**EXERCISE**: Scan the records for "GROUPS" and copy each line that contains it.

____

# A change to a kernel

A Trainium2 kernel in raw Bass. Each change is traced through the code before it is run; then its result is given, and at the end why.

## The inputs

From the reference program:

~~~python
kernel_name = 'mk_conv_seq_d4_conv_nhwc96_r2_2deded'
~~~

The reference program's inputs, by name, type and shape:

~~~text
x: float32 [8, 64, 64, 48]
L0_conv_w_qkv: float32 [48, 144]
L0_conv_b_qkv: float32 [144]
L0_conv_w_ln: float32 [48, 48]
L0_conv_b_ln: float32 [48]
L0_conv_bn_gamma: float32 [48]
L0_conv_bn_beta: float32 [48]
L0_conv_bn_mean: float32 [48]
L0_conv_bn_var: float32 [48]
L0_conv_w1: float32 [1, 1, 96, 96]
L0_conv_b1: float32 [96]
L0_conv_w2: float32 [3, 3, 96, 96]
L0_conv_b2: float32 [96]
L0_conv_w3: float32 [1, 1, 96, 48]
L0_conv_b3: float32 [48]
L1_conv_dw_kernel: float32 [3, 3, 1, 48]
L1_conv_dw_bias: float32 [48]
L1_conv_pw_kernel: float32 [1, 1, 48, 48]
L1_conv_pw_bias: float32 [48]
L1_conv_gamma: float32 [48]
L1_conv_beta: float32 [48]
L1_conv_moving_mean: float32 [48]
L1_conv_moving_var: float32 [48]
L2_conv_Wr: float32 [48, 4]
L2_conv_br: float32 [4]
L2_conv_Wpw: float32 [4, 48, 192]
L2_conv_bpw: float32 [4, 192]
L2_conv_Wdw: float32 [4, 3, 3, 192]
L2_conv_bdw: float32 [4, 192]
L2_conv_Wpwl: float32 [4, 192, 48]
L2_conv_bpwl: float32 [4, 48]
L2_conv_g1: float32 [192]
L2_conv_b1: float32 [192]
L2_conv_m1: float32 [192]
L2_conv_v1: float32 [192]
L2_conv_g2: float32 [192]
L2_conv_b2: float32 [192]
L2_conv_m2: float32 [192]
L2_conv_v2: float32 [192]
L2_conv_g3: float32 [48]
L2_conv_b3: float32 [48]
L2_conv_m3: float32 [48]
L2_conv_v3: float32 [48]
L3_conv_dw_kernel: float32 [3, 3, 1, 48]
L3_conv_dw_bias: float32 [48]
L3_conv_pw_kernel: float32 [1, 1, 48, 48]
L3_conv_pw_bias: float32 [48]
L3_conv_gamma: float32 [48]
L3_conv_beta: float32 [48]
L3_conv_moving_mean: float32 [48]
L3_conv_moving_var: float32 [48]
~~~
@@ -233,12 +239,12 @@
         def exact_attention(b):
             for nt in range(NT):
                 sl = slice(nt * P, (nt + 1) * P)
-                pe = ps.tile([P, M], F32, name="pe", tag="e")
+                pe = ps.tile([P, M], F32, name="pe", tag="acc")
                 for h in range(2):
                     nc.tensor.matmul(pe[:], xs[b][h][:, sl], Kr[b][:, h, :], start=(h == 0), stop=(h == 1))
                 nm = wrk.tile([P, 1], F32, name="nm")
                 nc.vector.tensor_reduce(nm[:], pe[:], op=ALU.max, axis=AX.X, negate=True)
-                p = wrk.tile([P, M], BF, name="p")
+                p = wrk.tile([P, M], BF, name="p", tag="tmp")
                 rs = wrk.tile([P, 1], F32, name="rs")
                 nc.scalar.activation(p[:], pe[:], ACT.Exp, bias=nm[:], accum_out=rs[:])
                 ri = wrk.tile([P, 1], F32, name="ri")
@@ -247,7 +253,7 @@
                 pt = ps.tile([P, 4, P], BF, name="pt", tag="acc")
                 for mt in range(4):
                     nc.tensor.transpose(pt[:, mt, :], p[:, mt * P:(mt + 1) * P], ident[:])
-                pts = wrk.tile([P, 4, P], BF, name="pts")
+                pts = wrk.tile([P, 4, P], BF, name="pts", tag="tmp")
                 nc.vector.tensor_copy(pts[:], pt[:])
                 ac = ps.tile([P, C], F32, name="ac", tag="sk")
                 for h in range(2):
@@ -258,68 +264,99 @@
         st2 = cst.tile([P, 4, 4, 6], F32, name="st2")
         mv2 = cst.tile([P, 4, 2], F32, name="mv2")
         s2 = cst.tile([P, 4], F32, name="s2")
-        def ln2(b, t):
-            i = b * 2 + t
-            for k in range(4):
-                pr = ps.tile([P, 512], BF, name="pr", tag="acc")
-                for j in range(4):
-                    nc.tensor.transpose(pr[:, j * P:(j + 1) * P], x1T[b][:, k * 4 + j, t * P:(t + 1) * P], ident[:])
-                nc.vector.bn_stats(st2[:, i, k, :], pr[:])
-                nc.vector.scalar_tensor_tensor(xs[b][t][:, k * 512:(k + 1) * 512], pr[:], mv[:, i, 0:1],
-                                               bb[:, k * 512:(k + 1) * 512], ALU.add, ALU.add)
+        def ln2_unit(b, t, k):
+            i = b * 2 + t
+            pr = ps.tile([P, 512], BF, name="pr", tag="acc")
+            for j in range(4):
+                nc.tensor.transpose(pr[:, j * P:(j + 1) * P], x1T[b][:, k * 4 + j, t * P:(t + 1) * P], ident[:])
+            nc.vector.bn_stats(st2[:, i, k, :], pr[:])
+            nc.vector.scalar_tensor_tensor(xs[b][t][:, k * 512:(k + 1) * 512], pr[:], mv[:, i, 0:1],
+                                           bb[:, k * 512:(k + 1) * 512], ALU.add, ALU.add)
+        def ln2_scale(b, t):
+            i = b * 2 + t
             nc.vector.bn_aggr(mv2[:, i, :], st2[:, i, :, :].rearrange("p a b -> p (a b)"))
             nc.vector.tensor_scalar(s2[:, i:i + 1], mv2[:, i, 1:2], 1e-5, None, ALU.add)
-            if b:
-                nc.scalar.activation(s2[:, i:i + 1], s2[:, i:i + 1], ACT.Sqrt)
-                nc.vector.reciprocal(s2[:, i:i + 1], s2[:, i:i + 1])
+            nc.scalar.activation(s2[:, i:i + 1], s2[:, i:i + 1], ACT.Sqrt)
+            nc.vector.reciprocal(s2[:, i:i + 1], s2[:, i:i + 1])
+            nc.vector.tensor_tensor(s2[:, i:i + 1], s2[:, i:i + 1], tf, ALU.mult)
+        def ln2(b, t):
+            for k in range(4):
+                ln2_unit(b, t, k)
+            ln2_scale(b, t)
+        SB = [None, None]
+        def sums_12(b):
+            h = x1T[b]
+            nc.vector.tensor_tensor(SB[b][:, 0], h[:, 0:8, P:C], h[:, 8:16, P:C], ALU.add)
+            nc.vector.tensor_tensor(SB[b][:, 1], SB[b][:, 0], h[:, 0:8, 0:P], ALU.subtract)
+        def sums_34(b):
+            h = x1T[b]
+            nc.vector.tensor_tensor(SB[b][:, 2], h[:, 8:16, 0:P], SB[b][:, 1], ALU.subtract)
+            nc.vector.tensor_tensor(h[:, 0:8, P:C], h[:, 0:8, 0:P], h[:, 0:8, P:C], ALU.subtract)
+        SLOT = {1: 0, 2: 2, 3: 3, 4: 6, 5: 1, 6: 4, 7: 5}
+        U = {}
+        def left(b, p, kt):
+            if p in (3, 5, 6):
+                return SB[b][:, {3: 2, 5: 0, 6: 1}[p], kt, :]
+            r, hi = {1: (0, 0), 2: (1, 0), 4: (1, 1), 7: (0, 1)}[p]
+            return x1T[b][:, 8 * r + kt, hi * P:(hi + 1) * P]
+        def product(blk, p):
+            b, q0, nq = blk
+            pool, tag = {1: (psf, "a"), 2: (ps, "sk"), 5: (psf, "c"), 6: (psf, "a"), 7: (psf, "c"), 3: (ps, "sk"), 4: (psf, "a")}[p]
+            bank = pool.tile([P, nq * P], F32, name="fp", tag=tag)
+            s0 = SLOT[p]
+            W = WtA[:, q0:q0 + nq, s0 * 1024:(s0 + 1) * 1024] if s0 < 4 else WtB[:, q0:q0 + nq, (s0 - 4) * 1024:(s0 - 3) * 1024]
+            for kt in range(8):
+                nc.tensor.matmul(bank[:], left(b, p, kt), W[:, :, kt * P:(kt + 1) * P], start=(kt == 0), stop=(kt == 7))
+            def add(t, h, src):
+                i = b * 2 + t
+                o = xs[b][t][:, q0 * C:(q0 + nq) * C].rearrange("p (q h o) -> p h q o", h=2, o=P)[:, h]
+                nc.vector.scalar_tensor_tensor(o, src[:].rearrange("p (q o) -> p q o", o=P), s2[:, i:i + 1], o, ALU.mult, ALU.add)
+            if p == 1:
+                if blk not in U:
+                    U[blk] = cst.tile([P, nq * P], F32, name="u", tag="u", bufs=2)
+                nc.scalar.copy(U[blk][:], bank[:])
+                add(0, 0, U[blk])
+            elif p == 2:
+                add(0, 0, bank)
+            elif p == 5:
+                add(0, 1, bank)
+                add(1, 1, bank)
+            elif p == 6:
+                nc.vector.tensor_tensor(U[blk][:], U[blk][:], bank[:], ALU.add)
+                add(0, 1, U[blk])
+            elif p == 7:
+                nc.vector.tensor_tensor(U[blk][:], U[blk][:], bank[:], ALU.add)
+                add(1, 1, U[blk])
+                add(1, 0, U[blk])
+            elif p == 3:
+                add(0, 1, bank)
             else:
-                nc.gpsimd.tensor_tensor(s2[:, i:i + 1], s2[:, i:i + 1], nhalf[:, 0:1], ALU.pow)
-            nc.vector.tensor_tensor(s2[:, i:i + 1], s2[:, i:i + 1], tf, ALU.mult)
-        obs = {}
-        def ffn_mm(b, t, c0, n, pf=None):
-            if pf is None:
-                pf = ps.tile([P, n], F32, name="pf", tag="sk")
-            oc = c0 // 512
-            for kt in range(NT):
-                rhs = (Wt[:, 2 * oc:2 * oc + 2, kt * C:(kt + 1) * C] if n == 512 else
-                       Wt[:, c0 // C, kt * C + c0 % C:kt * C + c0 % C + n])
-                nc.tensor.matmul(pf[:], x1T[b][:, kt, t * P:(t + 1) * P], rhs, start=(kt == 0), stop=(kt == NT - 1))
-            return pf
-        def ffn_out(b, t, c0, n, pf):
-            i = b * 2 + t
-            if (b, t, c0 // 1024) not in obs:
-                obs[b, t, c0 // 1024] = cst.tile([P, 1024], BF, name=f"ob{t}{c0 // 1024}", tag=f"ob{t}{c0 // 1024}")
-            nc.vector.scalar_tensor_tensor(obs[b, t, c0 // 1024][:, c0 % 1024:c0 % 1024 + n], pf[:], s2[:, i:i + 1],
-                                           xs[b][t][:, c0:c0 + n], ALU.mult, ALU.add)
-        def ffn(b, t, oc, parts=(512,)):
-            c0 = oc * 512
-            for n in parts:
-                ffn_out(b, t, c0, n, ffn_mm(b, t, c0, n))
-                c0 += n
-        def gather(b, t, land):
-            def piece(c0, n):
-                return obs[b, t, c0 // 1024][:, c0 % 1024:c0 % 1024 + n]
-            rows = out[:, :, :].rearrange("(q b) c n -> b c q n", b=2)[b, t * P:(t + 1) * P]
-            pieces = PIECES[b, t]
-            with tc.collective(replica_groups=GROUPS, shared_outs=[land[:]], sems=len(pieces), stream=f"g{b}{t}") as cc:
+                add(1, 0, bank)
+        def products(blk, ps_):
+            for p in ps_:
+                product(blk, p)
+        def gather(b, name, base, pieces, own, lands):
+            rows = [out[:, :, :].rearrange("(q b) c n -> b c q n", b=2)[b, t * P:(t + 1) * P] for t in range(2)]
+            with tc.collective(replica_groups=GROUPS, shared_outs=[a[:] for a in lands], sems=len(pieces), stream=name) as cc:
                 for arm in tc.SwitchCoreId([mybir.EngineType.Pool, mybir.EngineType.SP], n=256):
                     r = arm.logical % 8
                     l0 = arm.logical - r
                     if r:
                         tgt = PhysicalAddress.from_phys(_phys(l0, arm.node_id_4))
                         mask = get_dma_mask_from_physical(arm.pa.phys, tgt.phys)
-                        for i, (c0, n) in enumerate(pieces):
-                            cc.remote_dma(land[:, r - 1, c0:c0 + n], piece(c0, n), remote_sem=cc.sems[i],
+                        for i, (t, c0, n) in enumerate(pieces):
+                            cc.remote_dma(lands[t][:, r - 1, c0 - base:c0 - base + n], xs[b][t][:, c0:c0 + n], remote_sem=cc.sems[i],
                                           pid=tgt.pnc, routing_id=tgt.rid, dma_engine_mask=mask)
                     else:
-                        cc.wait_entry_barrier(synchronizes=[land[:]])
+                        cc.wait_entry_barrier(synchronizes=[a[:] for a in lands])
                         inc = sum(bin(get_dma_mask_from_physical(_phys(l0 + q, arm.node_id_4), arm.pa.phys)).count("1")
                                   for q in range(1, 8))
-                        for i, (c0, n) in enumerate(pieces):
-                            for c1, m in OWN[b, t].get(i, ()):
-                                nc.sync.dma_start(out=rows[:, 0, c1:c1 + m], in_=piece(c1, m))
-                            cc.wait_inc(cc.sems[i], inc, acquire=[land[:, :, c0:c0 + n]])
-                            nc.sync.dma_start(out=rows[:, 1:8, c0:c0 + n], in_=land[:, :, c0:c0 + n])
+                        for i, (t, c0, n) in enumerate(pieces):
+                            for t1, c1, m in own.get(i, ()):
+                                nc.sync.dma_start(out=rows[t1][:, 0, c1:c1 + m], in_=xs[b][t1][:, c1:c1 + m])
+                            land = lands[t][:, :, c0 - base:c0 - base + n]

____

**TASK OUTPUT**:
-            with tc.collective(replica_groups=GROUPS, shared_outs=[land[:]], sems=len(pieces), stream=f"g{b}{t}") as cc:
+            with tc.collective(replica_groups=GROUPS, shared_outs=[a[:] for a in lands], sems=len(pieces), stream=name) as cc:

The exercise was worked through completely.